Wed 12 Feb 2025
A Movie Review by Jonathan Lewis: THE CURSE OF THE WEREWOLF (1961).
Posted by Steve under Horror movies , Reviews[4] Comments
THE CURSE OF THE WEREWOLF. Hammer Films, UK, 1961. Universal Pictures, US, 1961. Clifford Evans, Oliver Reed, Yvonne Romain, Catherine Feller, Anthony Dawson. Based on the novel The Werewolf of Paris, by Guy Endore. Director: Terence Fisher.
The Curse of the Werewolf was apparently the first werewolf movie filmed in color. Good thing, then, it was a Hammer production, given the studios use of lush color schemes in its set and costume design. The bright colors, along with the overarching Gothic atmosphere, work well in telling the story of Leon Corledo (Oliver Reed), an eighteenth-century Spaniard tragically born as the product of a violent rape. Both the circumstances of his conception and his birth have not worked in his favor. Far from it. He’s been cursed with lycanthropy. In other words, the poor bastard’s a werewolf.
Although it takes a while for the story to get going, The Curse of the Werewolf eventually delivers the goods any good horror connoisseur looks for in a film, including a great special effects man-to-beast transformation. There’s some genuine pathos here too. Reed’s character desperately doesn’t want to be a monster, although he realizes that there is a scant chance in reversing his cursed fate. It’s up to Corledo’s adopted father to eventually put the werewolf down once and for all.
The cast benefits from a solid group of talented actors, some of whom you’ve probably seen in other Hammer films. This includes Clifford Evans (Kiss of the Vampire) and Yvonne Romain (Night Creatures). As far as the score, it’s an unusually captivating one by British composer Benjamin Frankel.

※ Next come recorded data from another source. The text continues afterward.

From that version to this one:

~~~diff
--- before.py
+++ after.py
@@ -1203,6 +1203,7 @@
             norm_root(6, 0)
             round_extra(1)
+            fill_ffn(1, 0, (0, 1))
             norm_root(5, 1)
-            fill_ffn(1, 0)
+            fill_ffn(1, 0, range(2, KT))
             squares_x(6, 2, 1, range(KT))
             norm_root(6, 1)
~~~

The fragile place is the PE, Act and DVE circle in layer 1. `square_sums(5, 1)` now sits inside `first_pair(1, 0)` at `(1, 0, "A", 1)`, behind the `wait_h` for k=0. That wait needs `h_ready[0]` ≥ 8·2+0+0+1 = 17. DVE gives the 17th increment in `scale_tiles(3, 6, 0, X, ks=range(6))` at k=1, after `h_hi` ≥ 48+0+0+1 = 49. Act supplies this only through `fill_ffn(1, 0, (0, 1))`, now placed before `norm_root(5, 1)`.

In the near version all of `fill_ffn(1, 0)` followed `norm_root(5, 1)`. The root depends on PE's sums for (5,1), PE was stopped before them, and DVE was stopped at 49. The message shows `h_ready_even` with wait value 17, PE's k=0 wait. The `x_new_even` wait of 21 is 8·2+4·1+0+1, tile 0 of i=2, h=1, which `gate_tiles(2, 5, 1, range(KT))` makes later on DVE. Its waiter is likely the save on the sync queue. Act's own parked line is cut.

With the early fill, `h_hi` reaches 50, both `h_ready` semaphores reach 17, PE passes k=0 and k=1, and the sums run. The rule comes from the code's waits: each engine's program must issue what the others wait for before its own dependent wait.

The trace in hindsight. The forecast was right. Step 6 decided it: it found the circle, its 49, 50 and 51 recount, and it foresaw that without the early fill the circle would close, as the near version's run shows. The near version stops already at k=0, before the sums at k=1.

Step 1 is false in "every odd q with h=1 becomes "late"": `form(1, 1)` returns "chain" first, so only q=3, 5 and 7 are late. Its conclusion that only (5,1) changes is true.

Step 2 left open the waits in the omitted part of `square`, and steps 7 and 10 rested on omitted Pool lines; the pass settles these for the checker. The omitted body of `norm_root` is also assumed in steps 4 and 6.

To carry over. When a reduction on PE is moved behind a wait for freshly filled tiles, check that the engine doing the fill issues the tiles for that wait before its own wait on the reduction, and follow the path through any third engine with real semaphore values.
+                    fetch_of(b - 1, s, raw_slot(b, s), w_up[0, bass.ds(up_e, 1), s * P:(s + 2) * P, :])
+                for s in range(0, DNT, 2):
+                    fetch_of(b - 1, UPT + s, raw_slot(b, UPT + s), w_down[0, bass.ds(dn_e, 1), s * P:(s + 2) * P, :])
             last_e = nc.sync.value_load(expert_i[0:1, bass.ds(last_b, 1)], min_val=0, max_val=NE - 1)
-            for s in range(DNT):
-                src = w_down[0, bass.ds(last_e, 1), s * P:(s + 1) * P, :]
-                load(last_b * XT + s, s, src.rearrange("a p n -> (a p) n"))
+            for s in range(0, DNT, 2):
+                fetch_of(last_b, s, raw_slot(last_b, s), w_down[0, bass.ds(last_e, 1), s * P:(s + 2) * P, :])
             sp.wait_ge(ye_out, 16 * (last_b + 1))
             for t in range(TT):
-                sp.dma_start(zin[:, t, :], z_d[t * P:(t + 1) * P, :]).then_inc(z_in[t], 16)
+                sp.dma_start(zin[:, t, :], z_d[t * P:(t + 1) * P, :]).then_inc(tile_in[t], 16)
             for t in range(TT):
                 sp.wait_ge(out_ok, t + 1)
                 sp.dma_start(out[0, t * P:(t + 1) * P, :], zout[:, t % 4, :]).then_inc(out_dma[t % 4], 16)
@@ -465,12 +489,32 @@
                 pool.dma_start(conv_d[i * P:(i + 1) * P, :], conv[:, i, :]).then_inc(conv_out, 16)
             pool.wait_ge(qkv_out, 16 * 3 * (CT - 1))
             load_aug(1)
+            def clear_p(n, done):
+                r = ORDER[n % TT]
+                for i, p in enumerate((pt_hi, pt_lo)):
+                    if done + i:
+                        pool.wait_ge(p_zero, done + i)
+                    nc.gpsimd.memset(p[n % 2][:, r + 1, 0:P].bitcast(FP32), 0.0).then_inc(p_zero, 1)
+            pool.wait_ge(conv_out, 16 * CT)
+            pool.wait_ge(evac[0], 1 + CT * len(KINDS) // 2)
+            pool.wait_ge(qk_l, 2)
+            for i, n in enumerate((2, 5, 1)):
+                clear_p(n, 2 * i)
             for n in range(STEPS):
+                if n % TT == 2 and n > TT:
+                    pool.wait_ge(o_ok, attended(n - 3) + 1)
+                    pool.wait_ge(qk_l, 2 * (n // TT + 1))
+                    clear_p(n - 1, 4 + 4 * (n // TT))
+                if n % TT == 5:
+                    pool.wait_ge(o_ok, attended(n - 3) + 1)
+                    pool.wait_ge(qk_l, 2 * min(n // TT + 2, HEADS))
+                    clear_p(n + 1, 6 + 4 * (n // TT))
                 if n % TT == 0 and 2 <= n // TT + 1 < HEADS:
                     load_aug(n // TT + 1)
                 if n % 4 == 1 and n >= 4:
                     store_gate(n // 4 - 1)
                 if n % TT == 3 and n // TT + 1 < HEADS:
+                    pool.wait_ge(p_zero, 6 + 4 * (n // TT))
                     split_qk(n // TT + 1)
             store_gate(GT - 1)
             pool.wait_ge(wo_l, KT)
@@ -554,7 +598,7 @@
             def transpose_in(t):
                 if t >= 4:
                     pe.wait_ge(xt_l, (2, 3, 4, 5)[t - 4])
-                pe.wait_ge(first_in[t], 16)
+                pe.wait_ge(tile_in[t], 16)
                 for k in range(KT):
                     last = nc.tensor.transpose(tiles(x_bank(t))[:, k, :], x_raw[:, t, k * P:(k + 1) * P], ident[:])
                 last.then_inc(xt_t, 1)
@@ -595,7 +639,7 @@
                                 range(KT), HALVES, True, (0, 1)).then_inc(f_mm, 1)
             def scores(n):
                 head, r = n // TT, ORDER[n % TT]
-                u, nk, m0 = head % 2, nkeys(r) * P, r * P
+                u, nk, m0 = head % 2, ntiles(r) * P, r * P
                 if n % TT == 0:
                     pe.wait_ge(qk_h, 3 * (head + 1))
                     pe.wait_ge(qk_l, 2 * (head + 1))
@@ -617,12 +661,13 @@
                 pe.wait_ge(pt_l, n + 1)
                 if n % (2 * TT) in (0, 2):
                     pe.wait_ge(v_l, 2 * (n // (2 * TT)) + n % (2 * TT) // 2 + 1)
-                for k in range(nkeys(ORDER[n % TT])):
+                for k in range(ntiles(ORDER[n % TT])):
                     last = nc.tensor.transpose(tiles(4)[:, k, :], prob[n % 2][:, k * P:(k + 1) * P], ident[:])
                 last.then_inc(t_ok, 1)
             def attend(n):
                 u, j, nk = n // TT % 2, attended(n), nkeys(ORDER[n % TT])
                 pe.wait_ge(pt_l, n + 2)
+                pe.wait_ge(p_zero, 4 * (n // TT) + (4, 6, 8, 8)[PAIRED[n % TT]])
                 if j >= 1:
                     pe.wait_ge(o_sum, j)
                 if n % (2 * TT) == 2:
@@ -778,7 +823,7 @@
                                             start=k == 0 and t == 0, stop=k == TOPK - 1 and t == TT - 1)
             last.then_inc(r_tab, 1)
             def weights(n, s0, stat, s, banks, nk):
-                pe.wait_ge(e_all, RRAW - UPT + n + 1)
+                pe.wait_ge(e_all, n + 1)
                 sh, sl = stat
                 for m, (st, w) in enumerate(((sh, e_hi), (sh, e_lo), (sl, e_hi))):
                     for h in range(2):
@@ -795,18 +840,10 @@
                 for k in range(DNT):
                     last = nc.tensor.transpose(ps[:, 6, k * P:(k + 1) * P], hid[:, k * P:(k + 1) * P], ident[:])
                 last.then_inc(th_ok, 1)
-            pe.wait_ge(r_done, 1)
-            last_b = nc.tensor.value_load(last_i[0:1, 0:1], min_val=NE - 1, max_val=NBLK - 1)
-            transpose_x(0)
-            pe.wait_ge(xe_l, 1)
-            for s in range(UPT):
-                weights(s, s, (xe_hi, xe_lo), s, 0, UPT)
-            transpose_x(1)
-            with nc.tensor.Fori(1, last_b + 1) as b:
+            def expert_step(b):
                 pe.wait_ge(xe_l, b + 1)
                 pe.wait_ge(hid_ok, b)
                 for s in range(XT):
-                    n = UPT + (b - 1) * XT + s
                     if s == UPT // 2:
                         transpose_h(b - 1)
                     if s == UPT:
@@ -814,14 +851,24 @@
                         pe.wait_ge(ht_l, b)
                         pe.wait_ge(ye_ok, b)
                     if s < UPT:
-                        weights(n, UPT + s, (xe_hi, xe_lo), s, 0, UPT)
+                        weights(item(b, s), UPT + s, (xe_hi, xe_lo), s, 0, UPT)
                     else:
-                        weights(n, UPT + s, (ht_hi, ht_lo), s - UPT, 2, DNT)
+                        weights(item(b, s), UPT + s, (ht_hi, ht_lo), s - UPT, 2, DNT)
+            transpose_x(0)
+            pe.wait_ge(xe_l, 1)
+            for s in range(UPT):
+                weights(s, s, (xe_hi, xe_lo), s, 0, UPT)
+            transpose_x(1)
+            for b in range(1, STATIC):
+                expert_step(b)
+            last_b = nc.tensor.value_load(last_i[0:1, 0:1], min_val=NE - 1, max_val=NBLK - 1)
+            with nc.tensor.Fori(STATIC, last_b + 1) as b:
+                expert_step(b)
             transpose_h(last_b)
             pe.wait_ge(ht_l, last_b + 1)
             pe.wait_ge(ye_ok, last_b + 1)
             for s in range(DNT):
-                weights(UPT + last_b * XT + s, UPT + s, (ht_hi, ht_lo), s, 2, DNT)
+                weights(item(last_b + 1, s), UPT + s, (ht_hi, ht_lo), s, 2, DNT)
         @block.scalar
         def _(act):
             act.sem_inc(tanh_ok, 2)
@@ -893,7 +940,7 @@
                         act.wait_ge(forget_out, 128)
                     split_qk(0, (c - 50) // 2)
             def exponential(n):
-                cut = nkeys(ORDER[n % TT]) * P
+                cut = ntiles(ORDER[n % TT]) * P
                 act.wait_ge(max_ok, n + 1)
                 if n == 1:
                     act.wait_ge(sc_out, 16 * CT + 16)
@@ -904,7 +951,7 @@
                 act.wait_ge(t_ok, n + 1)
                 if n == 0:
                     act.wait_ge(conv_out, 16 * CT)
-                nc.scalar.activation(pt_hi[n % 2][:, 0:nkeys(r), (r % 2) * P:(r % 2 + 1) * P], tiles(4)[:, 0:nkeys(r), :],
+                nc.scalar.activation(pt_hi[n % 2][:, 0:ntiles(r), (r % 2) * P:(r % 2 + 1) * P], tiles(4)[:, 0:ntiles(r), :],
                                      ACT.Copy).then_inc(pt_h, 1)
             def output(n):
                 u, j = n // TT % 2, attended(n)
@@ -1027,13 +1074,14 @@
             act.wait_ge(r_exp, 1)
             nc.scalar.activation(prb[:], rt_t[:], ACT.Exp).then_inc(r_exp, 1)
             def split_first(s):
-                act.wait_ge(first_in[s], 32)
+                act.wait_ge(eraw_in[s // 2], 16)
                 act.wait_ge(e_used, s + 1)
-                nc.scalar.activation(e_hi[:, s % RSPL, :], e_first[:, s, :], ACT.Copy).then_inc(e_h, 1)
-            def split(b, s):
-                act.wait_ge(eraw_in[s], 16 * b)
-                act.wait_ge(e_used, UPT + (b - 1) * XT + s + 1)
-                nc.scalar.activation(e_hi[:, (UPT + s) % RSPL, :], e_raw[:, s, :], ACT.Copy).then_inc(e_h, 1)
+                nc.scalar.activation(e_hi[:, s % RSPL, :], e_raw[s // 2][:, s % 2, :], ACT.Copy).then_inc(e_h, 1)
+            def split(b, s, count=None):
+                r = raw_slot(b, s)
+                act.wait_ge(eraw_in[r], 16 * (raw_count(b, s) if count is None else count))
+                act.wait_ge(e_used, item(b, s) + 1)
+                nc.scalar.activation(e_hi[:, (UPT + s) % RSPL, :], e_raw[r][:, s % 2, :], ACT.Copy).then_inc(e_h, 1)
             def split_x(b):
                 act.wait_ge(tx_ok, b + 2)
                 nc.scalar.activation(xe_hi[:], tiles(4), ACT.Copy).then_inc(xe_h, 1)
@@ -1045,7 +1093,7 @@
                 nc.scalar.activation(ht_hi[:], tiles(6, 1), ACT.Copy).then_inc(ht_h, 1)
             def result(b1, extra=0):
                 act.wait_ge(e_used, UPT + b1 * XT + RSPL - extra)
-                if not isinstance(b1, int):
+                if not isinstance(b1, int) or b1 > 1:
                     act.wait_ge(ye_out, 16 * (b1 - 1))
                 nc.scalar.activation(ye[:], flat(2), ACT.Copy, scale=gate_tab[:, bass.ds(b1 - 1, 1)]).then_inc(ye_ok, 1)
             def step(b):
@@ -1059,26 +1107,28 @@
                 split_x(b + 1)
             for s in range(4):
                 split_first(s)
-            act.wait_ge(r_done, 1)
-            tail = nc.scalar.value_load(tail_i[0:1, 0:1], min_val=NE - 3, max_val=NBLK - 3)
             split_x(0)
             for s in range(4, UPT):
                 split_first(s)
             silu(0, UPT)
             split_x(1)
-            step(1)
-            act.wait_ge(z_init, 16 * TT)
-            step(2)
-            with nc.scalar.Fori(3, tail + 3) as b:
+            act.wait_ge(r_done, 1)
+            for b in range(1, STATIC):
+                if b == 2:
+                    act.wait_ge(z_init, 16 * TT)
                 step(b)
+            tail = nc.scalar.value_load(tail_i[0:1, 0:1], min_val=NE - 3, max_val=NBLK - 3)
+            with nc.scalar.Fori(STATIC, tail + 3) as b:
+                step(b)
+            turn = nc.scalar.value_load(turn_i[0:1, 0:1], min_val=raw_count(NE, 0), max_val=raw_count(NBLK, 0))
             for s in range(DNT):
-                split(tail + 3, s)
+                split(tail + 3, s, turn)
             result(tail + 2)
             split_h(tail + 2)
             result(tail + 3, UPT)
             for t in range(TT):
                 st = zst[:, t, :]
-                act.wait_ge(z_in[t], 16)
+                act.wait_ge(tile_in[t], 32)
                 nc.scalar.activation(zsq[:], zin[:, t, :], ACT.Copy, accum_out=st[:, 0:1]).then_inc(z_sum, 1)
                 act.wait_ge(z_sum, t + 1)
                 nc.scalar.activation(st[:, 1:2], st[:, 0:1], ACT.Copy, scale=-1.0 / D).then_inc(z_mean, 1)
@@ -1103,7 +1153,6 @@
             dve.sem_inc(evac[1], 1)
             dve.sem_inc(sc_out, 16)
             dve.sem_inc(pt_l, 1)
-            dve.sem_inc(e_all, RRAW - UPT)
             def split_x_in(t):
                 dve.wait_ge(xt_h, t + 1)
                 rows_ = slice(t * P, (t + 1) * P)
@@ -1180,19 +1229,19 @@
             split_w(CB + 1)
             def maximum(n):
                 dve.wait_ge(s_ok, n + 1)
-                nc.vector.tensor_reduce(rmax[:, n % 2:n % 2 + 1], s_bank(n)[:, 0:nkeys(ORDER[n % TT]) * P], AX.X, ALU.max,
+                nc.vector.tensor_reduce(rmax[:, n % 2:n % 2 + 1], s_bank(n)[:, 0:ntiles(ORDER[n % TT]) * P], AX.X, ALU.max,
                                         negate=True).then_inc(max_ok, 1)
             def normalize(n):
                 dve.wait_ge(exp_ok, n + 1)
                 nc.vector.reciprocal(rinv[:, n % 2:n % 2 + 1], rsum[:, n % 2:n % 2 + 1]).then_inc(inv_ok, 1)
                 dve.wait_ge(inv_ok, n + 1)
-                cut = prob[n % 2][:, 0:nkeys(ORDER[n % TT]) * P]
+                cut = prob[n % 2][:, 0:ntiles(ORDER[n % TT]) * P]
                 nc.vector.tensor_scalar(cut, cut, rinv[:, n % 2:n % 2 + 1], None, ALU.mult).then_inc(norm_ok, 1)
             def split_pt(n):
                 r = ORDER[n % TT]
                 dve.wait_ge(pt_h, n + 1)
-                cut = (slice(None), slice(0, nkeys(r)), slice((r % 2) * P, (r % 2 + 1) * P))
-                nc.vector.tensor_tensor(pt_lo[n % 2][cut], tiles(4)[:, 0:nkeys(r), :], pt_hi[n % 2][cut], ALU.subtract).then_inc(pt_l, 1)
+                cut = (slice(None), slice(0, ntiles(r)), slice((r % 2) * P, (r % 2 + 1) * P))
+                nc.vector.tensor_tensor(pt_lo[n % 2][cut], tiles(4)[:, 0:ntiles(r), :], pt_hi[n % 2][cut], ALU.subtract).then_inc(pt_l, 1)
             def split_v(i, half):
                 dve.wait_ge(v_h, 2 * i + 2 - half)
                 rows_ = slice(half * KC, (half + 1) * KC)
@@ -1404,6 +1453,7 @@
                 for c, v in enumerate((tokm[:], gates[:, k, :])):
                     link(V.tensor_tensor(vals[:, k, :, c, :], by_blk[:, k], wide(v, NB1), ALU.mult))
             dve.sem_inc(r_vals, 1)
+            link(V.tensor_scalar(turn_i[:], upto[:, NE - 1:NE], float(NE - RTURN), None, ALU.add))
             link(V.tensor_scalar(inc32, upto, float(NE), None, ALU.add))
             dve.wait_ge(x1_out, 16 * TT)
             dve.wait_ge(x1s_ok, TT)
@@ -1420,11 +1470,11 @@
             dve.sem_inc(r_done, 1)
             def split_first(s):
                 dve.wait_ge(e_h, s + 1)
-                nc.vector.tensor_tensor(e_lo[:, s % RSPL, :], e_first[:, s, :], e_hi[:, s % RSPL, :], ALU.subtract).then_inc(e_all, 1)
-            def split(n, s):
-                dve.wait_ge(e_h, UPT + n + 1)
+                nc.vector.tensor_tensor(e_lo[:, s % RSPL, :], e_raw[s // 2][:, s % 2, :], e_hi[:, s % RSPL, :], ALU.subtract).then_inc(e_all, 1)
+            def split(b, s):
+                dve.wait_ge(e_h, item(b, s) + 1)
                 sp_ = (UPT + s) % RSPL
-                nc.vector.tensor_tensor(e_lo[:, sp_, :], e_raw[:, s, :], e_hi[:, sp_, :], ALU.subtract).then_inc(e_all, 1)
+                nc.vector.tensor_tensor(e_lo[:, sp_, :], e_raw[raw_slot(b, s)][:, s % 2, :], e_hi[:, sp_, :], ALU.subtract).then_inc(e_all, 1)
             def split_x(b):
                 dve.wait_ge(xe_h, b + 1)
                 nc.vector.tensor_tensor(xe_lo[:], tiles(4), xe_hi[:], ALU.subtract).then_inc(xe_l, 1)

Listen here:
Overall, a solidly constructed, very British werewolf film. I give it a hairy thumbs up.
February 13th, 2025 at 6:57 am
CURSE OF THE WEREWOLF screenwriter Anthony Hinds (under the pseudonym “John Elder”) went to the well one further time with 1975’s LEGEND OF THE WEREWOLF (this time without crediting Endore’s source novel), directed by Freddy Francis and starring Peter Cushing and Ron Moody. The film was novelized by “Robert Black” (Robert Holdstock — his first novel) in 1976.
February 13th, 2025 at 7:40 am
Not a patch on Endore’s quirky novel, but a decent job on its own terms, with strong performances by Reed, Evans, and a recognisable cast of Hammer regulars–Michael Ripper, Warren Mitchell, Richard Wordsworth. The kid who plays Leon as a child, Justin Walters, looks remarkably like Reed and holds his own with the adults.
February 13th, 2025 at 8:26 am
It does indeed “takes a while for [it] to get going”; Reed’s leisurely backstory takes up the slow first half before we even see him, which is one reason why I’ve never loved this film as much as I wanted to and thought I should.
In his first screenwriting credit, “Elder” transposed Endore’s novel to Spain to utilize sets already built for Hammer’s proposed Spanish Inquisition movie, which had been pre-emptively condemned by the Catholic Church.
A scenarist himself, Endore worked with Tod Browning on Mark of the Vampire and The Devil-Doll…not to mention being cited by me on this very blog for the Nero Wolfe adaptation The League of Frightened Men, and on my own for his contribution to the Fred Astaire/Ginger Rogers vehicle Carefree! Evidently a man of many parts…
Perhaps worth noting that the 1975 lupine reunion of Hammer vets Elder, Francis, and Cushing was one of only three features produced by Tyburn, the short-lived company co-founded by Freddie’s son, Kevin Francis.
February 14th, 2025 at 11:48 pm
Endore’s novel was more Dumas history than horror and loosely based on actual events, still the film manages to work and Reed is a major bonus bringing the same energy to his character here he did to Bill Sykes in OLIVER. Nothing subtle about the performance, but it is Hammer Horror, and nothing subtle was called for.